Seorang penulis fiksi harus memiliki mindset yang luas agar bisa membangun cerita yang menarik. Karena jika hanya mengandalkan imajinasi saja, maka cerita akan berupa potongan-potongan imajinasi yang tidak ada penghubungnya.

Nah, dalam menulis cerita fiksi, ada 5 hal yang wajib dimiliki dalam ceritanya. Mari kita bahas.

1. Alur Cerita

Alur cerita ini merupakan jalan cerita, semua cerita fiksi harus mempunyai alur cerita yang jelas. Di dalam dunia penulisan fiksi, alur cerita ada beberapa macam, yakni Alur Maju, Alur Mundur (flashback), dan alur maju mundur.

Penulis bebas memilih yang mana tergantung cerita yang akan disampaikan.

Sebelum masuk ke alur cerita, penulis perlu memiliki gambaran jalan cerita secara umum dulu. Untuk itu perlu membuat outline. Dengan membuat outline, maka akan mempermudah alur cerita bisa mengalir dengan baik. Jika sudah membuat outline, baru dibangun melalui dialog atau narasi untuk mengalirkan cerita.

2. Latar Cerita / Setting

Poin kedua adalah perlu memiliki latar cerita atau mudahnya tempat agar alur cerita bisa lebih hidup. Latar cerita ini bisa apa yang ada di dunia nyata bisa juga berupa fantasi. Kita lihat saja cerita Harry Potter, di cerita ini latarnya jelas fantasi karena tidak ada di dunia nyata.

Latar cerita ini akan menguatkan alur cerita. Misalnya cerita tentang masa lampau, berarti latar cerita juga perlu disesuaikan dengan kondisi zaman dulu.

Dalam menulis fiksi, kondisi latar cerita ini perlu disampaikan dengan kalimat-kalimat agar pembaca tahu.

3. Penokohan

Sudah ada alur cerita, latar cerita, kemudian yang perlu ada adalah penokohan. Penulis harus membuat tokoh dan dibuat karakternya bagaimana. Penokohan ini dimulai dari wataknya, kebiasaannya, hingga gaya berpakaiannya.

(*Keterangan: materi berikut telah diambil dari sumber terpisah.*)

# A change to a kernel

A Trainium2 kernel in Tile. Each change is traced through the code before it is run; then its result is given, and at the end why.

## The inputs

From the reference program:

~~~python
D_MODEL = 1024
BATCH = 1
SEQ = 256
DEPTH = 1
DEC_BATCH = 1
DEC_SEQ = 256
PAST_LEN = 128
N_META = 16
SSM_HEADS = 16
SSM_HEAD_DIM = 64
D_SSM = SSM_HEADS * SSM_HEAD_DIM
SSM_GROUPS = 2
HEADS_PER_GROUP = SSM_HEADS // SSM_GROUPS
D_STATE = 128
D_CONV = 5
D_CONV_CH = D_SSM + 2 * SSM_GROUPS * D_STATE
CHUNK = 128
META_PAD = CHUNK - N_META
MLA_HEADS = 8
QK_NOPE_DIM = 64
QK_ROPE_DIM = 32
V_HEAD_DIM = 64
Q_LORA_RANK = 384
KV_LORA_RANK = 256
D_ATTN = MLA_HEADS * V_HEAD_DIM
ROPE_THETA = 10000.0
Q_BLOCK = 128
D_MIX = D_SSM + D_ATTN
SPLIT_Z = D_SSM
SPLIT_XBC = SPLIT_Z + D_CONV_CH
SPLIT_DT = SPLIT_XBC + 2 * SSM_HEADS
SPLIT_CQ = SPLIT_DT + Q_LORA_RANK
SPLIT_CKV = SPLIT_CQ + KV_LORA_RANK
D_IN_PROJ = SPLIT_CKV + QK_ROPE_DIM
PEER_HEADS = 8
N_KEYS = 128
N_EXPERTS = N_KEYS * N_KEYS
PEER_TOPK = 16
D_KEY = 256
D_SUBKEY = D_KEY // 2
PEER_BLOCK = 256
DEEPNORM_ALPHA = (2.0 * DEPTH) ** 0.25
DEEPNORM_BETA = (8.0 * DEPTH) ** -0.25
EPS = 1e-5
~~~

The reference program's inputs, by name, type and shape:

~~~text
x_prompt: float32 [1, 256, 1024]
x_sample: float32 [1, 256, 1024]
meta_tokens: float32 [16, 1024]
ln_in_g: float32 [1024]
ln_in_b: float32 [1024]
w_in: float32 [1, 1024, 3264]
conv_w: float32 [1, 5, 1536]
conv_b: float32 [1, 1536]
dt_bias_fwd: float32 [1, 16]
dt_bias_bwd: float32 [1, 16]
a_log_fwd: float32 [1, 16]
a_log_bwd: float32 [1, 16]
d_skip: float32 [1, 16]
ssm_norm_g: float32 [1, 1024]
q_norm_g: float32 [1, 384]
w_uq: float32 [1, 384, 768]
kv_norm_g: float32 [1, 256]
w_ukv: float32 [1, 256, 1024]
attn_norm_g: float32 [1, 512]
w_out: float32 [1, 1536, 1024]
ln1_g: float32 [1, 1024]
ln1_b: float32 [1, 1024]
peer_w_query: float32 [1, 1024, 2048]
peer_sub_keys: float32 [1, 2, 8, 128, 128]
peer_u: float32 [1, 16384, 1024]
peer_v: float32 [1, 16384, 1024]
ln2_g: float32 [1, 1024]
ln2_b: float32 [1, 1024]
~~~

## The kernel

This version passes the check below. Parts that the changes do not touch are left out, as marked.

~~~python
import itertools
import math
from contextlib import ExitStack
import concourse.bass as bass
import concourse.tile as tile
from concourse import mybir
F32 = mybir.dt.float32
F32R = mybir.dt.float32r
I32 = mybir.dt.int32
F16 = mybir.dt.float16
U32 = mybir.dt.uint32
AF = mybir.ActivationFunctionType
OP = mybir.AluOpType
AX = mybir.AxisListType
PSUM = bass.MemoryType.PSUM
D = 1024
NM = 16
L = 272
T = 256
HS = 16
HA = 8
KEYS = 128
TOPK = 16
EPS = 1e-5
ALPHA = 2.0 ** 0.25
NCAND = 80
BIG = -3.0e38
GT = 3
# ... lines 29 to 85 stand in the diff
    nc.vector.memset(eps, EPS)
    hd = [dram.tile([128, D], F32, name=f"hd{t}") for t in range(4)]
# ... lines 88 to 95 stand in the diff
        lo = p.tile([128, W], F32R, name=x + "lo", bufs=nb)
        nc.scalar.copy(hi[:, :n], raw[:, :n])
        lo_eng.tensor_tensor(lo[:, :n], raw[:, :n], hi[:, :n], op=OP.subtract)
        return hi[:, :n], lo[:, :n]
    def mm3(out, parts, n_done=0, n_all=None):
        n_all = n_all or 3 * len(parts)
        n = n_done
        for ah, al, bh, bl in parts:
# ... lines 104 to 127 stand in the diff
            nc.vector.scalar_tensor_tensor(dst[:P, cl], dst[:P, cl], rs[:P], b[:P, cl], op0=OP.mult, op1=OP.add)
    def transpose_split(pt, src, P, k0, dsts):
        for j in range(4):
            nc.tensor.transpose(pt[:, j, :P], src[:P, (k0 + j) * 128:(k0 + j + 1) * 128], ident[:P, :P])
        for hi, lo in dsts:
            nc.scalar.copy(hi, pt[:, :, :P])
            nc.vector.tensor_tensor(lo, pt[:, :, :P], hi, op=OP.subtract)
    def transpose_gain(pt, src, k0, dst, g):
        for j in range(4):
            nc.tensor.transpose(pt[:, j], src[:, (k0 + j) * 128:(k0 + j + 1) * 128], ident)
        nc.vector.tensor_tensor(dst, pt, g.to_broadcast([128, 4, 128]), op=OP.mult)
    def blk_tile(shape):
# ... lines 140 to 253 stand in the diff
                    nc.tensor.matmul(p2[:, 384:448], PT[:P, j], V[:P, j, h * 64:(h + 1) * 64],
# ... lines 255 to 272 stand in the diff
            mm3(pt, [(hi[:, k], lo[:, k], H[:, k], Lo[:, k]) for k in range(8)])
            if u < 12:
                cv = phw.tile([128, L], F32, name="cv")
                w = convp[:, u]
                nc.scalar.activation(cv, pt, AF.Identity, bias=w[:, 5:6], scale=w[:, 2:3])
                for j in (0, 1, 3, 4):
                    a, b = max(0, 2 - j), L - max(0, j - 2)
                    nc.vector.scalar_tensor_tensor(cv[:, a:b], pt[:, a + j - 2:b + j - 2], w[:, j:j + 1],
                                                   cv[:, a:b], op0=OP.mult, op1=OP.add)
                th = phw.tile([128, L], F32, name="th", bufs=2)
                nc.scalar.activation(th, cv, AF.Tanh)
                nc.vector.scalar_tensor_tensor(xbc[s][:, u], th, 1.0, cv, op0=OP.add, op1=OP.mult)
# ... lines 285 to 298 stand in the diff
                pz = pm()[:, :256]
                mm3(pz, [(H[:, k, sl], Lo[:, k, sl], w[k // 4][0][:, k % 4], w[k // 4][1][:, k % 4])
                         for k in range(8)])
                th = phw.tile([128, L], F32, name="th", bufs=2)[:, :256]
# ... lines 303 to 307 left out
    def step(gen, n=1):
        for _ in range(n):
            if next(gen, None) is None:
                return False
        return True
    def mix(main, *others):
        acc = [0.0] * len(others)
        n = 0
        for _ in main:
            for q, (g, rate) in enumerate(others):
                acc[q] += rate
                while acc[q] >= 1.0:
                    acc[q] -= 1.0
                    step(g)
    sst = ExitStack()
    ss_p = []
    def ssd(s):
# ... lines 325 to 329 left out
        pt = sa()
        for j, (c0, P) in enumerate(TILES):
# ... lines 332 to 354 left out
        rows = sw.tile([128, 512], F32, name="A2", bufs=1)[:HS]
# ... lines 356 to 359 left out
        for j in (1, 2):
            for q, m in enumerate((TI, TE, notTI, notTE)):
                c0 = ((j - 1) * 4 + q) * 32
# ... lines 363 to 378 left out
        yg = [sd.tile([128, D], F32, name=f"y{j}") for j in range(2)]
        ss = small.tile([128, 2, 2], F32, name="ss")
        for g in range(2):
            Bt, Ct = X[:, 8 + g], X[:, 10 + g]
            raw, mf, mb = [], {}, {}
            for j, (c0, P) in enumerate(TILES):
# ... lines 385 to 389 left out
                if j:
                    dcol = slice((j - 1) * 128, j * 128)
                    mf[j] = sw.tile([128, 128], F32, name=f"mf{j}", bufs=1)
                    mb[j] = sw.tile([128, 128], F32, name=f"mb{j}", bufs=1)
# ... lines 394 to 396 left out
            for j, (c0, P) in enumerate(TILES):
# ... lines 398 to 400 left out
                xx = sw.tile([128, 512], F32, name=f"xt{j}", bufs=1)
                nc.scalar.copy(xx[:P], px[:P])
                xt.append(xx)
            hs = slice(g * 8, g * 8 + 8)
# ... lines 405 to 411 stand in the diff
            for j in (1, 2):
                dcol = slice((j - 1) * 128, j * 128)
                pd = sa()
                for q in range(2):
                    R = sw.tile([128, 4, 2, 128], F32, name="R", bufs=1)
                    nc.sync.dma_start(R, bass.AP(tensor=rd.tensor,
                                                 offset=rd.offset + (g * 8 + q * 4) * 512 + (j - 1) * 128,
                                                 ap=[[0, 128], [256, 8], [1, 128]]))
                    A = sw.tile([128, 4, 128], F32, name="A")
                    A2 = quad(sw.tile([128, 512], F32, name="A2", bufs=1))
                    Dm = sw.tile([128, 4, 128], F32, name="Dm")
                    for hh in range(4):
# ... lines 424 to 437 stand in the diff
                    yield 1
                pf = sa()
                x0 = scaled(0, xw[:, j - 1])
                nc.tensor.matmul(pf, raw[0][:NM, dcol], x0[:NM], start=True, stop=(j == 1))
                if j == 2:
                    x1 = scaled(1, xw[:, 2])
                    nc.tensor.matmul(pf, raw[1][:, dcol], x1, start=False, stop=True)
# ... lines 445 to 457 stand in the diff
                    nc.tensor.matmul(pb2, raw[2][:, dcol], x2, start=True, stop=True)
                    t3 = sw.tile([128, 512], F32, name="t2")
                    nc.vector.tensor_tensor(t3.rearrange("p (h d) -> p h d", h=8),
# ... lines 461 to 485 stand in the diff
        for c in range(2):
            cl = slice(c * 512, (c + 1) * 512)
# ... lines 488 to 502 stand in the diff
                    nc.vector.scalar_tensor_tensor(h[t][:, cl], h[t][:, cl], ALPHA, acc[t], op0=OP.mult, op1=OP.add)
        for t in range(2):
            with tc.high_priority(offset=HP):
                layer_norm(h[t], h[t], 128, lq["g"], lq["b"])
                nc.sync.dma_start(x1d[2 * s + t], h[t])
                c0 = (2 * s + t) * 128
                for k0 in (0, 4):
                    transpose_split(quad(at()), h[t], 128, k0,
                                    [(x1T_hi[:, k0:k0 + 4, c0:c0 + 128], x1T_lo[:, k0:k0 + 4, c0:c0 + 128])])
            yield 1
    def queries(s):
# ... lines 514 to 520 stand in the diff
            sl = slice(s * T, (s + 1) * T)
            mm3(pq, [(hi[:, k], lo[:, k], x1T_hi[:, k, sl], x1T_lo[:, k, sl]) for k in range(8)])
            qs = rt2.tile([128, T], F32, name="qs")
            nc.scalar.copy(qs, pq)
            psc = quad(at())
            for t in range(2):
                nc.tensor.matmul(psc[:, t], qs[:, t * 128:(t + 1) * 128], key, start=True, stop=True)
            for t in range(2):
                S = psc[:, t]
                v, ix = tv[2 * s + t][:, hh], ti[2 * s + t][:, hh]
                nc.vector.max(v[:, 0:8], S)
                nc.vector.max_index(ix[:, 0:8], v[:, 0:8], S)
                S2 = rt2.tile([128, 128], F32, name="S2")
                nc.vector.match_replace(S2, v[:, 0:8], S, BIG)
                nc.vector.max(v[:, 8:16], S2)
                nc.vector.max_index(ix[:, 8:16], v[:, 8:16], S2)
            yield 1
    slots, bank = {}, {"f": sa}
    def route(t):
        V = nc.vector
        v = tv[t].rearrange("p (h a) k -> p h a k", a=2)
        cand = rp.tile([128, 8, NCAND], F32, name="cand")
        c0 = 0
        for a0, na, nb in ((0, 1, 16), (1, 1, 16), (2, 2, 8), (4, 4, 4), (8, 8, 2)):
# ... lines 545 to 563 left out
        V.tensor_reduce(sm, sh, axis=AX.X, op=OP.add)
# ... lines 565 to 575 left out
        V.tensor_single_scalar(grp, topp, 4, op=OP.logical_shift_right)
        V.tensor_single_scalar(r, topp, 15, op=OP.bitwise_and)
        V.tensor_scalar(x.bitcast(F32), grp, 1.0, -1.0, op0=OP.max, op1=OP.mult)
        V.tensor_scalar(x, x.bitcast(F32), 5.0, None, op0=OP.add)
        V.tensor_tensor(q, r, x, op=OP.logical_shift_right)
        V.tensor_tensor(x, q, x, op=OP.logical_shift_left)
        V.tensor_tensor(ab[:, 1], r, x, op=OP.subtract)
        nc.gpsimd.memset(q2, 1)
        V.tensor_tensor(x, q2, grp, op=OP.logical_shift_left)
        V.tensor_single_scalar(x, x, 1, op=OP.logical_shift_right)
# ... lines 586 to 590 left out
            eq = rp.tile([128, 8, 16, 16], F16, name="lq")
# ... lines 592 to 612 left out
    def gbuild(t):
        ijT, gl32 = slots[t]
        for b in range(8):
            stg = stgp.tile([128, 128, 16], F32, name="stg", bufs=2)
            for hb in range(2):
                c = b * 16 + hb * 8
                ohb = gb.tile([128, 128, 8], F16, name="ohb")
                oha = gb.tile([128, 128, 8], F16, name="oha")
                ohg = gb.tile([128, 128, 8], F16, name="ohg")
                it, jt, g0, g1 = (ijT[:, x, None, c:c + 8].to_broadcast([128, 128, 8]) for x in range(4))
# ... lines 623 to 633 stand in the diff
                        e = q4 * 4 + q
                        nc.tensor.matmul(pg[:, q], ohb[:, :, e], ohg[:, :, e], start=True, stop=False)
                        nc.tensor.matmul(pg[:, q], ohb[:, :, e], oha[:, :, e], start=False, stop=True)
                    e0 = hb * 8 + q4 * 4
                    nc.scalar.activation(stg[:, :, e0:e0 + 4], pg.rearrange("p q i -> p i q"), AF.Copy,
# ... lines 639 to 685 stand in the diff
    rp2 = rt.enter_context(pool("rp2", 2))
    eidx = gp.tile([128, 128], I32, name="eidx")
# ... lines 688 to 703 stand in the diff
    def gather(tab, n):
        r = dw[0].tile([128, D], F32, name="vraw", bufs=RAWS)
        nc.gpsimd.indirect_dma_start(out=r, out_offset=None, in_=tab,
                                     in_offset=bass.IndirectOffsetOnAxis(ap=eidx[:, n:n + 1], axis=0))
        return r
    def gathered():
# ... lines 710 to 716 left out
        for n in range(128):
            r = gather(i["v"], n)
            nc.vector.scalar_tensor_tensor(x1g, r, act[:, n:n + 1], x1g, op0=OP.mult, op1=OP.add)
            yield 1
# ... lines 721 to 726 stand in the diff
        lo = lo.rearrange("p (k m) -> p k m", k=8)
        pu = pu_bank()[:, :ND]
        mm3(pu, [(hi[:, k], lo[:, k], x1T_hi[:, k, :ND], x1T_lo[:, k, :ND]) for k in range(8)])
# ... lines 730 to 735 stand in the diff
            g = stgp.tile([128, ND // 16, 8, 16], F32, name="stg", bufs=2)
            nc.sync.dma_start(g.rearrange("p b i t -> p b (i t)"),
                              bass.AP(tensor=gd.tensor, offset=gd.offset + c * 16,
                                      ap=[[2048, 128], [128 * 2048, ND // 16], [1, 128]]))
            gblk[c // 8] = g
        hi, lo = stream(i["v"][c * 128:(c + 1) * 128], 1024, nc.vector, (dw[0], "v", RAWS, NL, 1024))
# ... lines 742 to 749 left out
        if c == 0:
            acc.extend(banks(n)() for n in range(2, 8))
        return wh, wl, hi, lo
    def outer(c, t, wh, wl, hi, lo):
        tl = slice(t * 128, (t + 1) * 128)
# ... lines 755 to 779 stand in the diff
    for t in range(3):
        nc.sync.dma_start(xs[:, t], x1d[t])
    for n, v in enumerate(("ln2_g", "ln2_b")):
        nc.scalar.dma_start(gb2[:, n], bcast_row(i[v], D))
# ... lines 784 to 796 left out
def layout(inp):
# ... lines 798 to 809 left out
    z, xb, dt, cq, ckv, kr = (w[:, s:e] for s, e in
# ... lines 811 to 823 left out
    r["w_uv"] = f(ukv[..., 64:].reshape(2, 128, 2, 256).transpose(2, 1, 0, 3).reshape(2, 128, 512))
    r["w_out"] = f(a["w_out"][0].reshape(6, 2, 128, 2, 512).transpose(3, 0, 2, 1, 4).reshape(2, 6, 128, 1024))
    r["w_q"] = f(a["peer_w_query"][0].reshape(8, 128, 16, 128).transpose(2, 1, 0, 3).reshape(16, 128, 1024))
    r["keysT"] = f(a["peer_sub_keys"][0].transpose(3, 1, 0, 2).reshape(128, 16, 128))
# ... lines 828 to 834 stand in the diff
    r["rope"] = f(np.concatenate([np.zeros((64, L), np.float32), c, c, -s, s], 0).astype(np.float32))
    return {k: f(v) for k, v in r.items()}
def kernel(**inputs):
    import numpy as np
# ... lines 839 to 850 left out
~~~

Agar pembaca bisa membayangkan setiap tokohnya dengan mudah, penulis harus mendeskripsikan penokohan ini dengan jelas.

4. Konflik

Sebuah cerita fiksi harus ada konflik. Konflik ini adalah bumbu dalam sebuah cerita. Masakan kalau tidak pakai bumbu pasti hambar, begitu juga cerita. Dalam menciptakan konflik, tergantung penulis mau dibuat bagaimana dan tidak harus satu konflik. Lebih banyak konflik tidak masalah, asal alurnya jelas.

Dari sisi pembaca, adanya konflik membuat pembaca lebih antusias dalam membacanya.

Ciri dari konflik ini adalah adanya emosi di tokoh-tokoh yang bersangkutan.

5. Ending

Kalau sudah ada konflik, jangan lupa berikan ending. Ya meskipun ending dalam cerita ini tidak ‘diharuskan’ juga tetapi dengan memiliki ending maka cerita akan lebih menarik.

Ending bisa bahagia, atau sedih dan letaknya tidak harus di akhir cerita. Bisa saja di tengah atau di depan. Akan tetapi jika penulis ingin meletakkan ending di depan atau tengah, artinya harus mempersiapkan alur yang benar-benar matang.

Itulah 5 hal yang wajib ada dalam cerita fiksi. Masing-masing bisa kamu pelajari lagi. Banyak buku fiksi yang bisa kamu jadikan referensi. Selamat menulis!